Una violenta explosión sacudió la ciudad colombiana de Cúcuta cuando un coche bomba cargado con explosivos detonó a pocos metros del comando de la Policía del Departamento de Norte de Santander, dejó un saldo de al menos una vez personas heridas -ocho de ellas efectivas policiales y tres civiles- y encendió la máxima alerta a solo seis días de la investidura del mandatario electo Abelardo de la Espriella.
El atentado, perpetrado en el barrio Tasajero y cerca del concurrido mercado Cenabastos, aprovechó el habitual flujo de vehículos de carga para pasar desapercibido antes de accionar la carga destructiva, la cual estuvo seguida por el lanzamiento de otros artefactos explosivos en las inmediaciones que impactaron sobre los transeúntes del sector, entre ellos una mujer que trabajaba en un puesto callejero de café.

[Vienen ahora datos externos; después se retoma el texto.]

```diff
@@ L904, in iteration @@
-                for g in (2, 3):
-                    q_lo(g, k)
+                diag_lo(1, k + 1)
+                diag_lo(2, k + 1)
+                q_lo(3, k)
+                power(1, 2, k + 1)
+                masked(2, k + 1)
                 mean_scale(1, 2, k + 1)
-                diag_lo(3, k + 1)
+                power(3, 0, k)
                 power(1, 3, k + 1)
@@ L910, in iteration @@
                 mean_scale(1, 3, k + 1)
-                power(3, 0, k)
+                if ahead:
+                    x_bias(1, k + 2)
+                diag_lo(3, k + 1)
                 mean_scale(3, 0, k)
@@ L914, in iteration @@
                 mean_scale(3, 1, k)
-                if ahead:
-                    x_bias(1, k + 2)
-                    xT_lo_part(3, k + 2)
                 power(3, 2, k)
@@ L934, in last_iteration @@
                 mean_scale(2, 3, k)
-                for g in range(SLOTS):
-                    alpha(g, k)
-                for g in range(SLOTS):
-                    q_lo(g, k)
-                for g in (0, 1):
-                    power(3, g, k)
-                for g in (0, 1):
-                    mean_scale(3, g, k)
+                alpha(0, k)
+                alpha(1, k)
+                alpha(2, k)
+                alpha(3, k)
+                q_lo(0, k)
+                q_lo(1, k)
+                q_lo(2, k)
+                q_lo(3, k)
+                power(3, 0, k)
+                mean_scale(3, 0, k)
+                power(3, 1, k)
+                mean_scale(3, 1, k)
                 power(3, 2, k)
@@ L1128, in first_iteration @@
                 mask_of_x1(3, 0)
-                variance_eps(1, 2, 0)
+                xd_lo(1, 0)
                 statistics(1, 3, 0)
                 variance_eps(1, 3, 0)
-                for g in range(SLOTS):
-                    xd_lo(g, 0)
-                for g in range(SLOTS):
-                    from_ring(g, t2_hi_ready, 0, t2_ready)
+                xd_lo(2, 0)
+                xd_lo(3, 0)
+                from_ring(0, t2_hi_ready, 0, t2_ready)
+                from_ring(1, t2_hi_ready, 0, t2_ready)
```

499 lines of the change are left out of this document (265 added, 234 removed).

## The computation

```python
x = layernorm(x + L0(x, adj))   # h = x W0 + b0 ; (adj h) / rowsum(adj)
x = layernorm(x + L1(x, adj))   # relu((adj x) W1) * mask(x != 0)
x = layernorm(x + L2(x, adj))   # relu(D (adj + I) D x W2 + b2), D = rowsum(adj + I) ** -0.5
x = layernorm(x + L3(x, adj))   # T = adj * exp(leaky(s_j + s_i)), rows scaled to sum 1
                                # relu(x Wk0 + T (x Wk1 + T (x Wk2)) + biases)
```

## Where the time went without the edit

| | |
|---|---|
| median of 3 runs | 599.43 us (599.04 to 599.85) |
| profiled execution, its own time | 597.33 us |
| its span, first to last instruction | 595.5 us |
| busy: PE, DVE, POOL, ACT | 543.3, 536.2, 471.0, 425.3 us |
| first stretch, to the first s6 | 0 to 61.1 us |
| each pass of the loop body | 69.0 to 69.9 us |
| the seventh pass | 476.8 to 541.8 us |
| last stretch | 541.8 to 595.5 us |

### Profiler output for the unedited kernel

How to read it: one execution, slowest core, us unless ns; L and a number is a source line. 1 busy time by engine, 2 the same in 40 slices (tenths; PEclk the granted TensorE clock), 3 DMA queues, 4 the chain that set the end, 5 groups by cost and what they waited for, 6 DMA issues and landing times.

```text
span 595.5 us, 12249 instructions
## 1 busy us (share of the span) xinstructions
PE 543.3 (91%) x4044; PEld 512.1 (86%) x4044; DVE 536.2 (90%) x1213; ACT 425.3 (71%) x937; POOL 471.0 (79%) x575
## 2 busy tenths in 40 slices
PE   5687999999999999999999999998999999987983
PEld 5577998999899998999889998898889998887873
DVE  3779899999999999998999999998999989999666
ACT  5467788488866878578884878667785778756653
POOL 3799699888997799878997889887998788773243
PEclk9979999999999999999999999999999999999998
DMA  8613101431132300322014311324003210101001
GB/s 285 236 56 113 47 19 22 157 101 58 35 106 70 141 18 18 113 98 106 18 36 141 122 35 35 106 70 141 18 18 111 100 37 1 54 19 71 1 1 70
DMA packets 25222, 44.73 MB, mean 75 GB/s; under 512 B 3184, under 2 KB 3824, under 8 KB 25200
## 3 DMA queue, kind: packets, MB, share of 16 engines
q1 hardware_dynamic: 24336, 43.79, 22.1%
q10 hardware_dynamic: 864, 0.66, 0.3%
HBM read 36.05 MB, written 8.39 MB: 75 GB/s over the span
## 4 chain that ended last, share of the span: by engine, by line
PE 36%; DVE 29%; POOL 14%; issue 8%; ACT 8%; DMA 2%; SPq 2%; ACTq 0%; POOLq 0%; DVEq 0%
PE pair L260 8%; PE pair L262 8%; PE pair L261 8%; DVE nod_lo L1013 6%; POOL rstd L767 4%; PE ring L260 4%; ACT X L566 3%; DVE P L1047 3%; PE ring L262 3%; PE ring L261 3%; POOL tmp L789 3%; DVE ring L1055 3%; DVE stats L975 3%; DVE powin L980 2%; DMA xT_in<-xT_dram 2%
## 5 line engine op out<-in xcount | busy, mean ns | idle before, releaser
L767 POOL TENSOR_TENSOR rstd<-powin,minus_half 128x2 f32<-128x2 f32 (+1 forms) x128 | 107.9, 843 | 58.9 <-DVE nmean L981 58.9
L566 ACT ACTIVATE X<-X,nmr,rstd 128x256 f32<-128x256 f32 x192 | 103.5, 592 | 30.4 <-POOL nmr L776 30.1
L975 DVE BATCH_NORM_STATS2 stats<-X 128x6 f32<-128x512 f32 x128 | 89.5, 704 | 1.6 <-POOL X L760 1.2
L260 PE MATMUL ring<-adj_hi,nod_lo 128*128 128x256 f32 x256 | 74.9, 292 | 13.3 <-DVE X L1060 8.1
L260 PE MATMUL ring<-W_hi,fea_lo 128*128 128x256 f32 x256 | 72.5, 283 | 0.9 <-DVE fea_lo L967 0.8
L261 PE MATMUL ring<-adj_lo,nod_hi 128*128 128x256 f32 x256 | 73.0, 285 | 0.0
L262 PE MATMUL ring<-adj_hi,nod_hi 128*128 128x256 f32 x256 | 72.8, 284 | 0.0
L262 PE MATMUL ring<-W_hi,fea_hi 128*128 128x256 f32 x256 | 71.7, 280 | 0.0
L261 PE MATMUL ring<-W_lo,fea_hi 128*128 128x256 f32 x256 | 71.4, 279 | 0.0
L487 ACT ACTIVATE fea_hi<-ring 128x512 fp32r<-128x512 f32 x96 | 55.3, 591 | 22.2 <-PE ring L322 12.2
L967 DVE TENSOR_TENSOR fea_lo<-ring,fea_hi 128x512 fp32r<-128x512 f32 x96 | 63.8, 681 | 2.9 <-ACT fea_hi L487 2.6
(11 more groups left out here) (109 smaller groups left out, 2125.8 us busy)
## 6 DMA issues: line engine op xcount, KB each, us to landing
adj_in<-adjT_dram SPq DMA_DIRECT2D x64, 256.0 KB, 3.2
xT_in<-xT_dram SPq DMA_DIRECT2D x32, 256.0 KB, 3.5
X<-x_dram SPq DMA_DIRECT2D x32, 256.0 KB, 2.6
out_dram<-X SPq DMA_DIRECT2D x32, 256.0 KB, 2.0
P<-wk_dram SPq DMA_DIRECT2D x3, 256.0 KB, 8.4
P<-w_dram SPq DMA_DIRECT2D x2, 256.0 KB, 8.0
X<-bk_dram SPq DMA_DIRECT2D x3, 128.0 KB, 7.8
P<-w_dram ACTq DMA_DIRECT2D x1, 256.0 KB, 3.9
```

El hecho generó una condena institucional inmediata en medio de un clima de extrema tensión política y de seguridad en la zona fronteriza con Venezuela. A través de sus redes sociales, el presidente electo Abelardo de la Espriella expresó: "Condeno con absoluta firmeza el cobarde atentado terrorista perpetrado en Cúcuta contra nuestra Policía Nacional. Mi solidaridad con los uniformados heridos, sus familias y con todos los ciudadanos que hoy viven momentos de angustia".
Por su parte, el secretario de Seguridad del departamento de Norte de Santander, George Quintero, confirmó ante la prensa la gravedad del reporte médico al señalar: “En este momento tenemos ocho personas lesionadas de la policía y tres personas particulares (…) Es un hecho atroz, violento (…) y es lamentable lo que pasó”.
Frente a la emergencia, el gobierno entrante y las fuerzas de seguridad activaron de respuesta inmediata, ofreciendo una recompensa superior a los 32.000 dólares para obtener información que permitan dar con los autores del ataque.
El general retirado Jorge Eduardo Mora, designado como futuro ministro de Defensa y oriundo de la localidad afectada, fijó la posición de la próxima administración al manifestar: "Los violentos deben tener claro que no lograrán sembrar miedo ni doblegar la institucionalidad. Colombia necesita unidad y firmeza para enfrentar a quienes atentan contra la vida, la seguridad y la tranquilidad de los ciudadanos. Reafirmo mi compromiso de trabajar por una fuerza pública fortalecida y por un país donde la violencia no tenga la última palabra".
La acción criminal se sumó a una serie de ataques recientes registrados en una provincia dominada por la presencia de grupos armados ilegales como el Ejército de Liberación Nacional (ELN) y las disidencias de las FARC.
Apenas tres días antes de la detonación, dos policías sufrieron heridas durante una emboscada contra la caravana del coronel Jorge Andrés Bernal en las cercanías de El Zulia, tanto que en junio un periodista fue asesinado por sicarios en la misma ciudad.
En contraste con los repudios del equipo entrante, el presidente saliente Gustavo Petro no realizó declaraciones sobre la tragedia debido a que se encontraba en el marco de un viaje oficial a Cuba para mantener reuniones bilaterales con su par Miguel Díaz-Canel.